Lycosuchids are characterised by several physical features of their skulls, including a low and wide snout that is proportionately short, typically half or less of the skull's whole length. The number of teeth are also distinctive, as lycosuchids only ever possess five or less incisors on each side of the upper jaw, a pair of canines, and very few postcanines behind them, typically only two or three behind each. In the lower jaws, there are only three incisors, a canine, and around five postcanines in each mandible.

While lycosuchids have shorter, wider and more robustly built snouts than early therocephalians in the family Scylacosauridae, they are nonetheless broadly similar to them, and in some ways also superficially resemble gorgonopsians. The large, almost "sabre-tooth" like canines are especially striking similarities. This anatomy suggests lycosuchids were capable of relatively strong bites with their large canines and incisors, and were resistant to the twisting of prey in their powerful jaws. All lycosuchids, including dubious genera and indeterminate specimens, are very similar superficially and share all of these features with little variation. The only accepted valid genera, Lycosuchus and Simorhinella, are mostly told apart by details of palate and the jaw joint.

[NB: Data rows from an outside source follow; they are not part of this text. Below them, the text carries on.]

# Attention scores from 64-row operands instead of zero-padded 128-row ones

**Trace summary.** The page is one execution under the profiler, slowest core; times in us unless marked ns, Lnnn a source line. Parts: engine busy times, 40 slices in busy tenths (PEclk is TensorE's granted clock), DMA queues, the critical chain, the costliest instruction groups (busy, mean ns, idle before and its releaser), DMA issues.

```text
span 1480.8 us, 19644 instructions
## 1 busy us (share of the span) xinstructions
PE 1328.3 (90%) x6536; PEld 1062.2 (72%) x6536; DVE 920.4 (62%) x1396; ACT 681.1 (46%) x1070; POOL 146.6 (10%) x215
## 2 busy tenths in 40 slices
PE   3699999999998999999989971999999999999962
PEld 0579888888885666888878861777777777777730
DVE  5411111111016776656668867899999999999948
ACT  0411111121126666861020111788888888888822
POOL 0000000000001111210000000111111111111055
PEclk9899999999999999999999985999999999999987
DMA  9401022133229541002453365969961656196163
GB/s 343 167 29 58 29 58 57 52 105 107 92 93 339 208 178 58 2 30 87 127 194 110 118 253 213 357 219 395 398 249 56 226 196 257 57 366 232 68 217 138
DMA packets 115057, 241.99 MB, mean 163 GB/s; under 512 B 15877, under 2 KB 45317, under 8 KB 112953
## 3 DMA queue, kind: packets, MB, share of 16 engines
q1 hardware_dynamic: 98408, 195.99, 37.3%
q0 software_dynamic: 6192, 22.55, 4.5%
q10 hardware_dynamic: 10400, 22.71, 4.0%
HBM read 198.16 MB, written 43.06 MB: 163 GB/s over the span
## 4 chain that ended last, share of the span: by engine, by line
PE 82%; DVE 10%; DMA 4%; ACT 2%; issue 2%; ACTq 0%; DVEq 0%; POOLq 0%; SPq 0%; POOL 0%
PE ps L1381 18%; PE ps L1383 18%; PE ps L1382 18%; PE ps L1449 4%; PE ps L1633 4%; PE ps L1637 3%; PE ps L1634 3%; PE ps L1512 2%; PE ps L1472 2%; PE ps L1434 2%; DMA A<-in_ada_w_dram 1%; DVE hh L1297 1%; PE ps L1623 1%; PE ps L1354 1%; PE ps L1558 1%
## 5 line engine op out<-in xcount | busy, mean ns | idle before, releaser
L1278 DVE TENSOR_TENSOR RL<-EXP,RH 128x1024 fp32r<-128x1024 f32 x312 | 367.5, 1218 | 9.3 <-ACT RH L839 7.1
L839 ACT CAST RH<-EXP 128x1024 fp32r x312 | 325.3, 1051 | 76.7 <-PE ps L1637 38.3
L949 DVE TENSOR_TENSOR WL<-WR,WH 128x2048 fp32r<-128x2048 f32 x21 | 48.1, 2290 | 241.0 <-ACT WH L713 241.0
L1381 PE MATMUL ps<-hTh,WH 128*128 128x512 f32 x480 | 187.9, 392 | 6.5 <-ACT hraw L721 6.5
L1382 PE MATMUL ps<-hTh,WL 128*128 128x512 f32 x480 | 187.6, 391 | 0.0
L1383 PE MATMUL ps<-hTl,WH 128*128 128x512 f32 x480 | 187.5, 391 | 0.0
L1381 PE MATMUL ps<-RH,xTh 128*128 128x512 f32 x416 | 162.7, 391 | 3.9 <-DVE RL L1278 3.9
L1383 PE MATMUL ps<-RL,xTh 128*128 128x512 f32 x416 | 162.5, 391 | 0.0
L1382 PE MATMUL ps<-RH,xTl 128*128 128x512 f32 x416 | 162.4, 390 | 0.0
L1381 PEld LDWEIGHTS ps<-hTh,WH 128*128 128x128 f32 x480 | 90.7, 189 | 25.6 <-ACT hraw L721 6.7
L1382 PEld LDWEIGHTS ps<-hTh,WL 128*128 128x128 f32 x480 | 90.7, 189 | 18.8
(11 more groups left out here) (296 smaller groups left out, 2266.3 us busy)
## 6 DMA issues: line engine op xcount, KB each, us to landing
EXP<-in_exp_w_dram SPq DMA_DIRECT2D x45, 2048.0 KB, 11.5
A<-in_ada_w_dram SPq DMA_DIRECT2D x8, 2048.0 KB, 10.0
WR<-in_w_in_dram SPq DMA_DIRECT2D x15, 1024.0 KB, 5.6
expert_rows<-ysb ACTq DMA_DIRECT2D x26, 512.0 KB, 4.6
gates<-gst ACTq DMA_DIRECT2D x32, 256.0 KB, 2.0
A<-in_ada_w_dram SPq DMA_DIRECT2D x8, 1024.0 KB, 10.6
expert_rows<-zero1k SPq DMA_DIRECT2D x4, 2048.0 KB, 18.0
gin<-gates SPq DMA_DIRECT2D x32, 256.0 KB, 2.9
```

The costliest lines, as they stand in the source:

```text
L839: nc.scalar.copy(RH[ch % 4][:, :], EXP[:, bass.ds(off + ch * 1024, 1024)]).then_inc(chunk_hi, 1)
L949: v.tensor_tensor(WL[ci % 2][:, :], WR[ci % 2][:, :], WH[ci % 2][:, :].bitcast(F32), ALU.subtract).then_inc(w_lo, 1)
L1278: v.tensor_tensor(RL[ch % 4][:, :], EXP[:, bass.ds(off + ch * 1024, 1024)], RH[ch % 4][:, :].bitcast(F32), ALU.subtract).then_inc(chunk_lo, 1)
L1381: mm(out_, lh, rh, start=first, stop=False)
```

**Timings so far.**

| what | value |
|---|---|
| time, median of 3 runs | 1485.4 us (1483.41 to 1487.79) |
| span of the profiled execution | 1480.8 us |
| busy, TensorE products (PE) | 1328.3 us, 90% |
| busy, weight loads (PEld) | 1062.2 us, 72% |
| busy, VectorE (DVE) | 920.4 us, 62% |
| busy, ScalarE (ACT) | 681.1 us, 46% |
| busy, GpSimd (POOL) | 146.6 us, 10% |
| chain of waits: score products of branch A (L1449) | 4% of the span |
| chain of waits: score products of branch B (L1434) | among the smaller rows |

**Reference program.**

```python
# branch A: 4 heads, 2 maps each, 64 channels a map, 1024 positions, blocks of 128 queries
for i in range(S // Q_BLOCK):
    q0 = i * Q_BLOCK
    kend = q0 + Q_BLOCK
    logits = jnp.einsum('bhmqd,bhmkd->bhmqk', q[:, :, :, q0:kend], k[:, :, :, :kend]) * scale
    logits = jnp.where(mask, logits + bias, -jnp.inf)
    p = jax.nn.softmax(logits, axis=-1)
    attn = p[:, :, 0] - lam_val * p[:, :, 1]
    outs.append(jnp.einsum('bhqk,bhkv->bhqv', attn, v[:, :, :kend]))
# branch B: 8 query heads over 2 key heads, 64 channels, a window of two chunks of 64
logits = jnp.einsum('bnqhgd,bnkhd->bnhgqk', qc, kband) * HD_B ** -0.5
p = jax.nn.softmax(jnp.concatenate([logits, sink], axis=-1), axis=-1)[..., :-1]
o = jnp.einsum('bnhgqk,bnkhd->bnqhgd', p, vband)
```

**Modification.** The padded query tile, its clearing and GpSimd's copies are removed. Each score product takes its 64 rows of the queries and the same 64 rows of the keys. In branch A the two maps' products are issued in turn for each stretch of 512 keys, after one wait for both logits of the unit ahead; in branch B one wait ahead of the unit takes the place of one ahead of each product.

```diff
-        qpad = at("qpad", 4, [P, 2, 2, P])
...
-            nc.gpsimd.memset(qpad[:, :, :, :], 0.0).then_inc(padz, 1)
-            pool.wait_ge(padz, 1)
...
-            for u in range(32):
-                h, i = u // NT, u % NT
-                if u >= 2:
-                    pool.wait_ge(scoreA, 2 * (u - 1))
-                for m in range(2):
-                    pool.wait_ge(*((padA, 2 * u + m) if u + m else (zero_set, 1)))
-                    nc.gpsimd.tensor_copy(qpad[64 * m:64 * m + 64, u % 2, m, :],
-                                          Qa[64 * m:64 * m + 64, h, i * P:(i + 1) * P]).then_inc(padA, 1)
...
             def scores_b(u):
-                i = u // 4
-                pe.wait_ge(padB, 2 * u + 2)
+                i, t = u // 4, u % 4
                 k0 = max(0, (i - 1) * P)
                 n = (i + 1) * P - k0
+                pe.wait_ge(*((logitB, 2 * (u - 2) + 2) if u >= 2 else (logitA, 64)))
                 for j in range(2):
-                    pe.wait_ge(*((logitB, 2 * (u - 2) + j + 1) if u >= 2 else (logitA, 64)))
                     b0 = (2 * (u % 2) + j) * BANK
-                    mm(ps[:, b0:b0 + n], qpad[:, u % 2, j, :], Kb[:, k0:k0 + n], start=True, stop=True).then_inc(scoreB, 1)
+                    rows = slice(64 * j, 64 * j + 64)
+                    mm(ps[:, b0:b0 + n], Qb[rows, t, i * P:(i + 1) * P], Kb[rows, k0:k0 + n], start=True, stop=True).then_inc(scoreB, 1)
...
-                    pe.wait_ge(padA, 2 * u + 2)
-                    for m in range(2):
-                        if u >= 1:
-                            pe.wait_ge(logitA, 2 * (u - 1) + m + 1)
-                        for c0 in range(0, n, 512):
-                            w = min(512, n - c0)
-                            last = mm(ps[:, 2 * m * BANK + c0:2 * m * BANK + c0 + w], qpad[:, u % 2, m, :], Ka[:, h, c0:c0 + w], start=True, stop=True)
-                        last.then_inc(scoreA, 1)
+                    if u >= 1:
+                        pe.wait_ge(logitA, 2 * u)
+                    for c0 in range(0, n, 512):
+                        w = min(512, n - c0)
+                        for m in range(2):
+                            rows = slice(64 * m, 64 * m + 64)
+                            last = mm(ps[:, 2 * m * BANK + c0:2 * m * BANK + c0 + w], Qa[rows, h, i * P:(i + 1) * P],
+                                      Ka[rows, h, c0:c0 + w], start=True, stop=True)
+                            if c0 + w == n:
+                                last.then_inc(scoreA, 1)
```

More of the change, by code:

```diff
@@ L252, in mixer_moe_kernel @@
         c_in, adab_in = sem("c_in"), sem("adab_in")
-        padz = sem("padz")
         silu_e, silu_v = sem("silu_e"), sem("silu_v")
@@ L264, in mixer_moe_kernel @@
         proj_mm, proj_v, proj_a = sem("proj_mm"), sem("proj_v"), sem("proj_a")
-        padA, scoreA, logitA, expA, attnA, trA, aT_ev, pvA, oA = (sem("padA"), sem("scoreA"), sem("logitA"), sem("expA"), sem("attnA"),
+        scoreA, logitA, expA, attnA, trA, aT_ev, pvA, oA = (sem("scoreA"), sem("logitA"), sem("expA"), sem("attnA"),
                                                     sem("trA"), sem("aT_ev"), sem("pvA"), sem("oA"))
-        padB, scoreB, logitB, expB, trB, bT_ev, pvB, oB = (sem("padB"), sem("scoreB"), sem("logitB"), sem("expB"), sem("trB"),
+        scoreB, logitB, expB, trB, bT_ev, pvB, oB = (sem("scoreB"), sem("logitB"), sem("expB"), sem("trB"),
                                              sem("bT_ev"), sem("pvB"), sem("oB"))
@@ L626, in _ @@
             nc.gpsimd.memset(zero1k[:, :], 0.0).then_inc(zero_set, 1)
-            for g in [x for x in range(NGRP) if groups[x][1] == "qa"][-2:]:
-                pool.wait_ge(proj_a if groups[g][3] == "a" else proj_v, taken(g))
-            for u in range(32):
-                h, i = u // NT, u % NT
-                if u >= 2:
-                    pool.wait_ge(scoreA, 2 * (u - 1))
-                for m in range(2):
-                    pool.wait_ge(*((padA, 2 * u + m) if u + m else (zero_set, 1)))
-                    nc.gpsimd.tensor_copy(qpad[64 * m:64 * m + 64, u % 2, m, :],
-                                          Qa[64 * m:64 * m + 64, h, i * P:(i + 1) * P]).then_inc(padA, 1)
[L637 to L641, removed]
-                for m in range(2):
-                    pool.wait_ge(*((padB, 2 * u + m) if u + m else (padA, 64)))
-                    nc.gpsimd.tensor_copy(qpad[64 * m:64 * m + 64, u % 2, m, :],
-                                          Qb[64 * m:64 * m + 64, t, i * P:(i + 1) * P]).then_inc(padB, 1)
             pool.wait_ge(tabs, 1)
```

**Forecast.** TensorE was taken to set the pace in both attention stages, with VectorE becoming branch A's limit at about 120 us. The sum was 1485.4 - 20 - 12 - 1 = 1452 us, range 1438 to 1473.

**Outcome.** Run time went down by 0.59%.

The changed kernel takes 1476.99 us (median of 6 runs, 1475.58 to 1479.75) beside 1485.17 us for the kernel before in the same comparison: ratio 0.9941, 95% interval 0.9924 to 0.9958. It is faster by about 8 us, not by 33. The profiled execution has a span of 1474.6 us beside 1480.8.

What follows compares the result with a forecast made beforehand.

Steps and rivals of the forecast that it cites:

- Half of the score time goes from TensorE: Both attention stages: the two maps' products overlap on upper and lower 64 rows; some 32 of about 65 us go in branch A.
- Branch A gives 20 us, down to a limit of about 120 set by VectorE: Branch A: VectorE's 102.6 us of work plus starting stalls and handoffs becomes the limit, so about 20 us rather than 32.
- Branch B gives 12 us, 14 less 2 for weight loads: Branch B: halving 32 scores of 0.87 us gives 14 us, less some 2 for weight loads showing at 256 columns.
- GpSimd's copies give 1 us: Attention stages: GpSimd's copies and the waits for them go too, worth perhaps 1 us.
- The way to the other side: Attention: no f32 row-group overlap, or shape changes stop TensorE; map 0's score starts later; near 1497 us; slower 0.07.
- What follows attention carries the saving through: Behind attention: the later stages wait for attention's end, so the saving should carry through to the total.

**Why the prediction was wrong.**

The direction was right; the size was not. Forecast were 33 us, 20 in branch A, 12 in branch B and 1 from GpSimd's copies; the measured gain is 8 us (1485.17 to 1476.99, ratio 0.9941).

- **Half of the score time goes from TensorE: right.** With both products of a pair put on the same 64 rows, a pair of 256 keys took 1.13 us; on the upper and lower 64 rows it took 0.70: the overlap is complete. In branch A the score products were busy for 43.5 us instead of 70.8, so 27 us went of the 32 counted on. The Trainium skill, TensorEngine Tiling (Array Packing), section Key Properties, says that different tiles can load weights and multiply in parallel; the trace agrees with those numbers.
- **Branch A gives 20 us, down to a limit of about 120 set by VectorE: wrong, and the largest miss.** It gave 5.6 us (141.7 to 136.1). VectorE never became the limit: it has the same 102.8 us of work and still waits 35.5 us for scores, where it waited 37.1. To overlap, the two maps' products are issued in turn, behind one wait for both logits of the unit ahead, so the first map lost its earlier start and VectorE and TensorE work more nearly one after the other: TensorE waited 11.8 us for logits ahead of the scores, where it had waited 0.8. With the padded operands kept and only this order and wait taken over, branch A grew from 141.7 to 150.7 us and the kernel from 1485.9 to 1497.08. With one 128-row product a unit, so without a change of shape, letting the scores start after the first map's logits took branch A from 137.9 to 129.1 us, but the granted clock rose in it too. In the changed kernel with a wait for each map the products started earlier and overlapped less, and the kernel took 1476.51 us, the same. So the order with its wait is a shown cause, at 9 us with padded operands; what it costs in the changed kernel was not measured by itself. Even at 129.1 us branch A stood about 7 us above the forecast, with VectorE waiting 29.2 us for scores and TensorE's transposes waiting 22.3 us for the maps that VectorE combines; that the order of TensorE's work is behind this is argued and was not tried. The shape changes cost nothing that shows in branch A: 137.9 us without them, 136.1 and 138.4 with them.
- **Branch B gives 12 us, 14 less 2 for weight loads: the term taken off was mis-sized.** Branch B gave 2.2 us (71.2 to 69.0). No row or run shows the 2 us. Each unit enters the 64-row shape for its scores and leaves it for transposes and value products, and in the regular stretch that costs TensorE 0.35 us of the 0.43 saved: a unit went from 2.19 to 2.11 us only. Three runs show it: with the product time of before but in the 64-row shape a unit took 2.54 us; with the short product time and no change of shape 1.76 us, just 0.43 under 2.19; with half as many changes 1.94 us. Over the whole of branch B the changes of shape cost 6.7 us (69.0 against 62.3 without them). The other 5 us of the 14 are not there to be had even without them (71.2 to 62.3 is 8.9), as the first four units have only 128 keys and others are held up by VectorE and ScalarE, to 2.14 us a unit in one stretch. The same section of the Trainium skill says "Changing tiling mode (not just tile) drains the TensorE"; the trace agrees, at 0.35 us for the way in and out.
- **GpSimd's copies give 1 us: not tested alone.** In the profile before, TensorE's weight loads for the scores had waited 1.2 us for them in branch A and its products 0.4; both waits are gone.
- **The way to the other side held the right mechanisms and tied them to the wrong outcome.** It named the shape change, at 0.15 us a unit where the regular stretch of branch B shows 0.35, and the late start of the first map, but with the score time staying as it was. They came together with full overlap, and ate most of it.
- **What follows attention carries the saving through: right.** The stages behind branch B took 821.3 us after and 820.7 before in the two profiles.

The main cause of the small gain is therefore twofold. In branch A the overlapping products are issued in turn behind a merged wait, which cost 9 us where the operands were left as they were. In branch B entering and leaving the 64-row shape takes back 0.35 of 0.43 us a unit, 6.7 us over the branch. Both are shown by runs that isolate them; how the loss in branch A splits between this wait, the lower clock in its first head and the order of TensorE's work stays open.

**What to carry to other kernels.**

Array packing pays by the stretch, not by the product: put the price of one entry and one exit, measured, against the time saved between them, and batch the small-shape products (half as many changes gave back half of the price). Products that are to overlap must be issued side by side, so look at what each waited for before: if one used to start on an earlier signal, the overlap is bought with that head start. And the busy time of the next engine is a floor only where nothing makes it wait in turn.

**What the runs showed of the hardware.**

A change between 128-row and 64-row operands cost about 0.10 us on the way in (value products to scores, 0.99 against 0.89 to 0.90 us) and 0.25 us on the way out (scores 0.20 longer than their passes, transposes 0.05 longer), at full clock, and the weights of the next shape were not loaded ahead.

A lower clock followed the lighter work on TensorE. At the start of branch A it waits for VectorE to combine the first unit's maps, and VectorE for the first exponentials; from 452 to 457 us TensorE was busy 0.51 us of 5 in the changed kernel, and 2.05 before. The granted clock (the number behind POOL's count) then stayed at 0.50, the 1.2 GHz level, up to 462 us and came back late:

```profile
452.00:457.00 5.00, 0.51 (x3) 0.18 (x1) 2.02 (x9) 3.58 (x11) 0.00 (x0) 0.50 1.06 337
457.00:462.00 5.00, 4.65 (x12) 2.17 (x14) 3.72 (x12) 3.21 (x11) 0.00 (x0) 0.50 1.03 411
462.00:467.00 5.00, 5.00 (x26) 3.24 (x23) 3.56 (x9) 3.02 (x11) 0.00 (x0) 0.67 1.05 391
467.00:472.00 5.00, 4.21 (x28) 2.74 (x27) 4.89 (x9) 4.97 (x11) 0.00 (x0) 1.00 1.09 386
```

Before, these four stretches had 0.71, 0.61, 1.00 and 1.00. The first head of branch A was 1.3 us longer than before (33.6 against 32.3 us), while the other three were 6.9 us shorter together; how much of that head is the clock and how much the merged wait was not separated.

Lycosuchids are large therocephalians, with the largest known Lycosuchus skull measuring almost 30 cm long and the even larger skull of Simorhinella measuring 37 cm long. The largest lycosuchid is an indeterminate specimen previously named as the holotype of "Scymnosaurus major" labelled SAM-PK-9005. It is a poorly preserved and incomplete snout measuring 22.6 cm long, but proportionately it exceeds the snout dimensions of Simorhinella (which measures 18.2 cm long). SAM-PK-9005 is both the largest known lycosuchid and also one of the largest therocephalians known altogether.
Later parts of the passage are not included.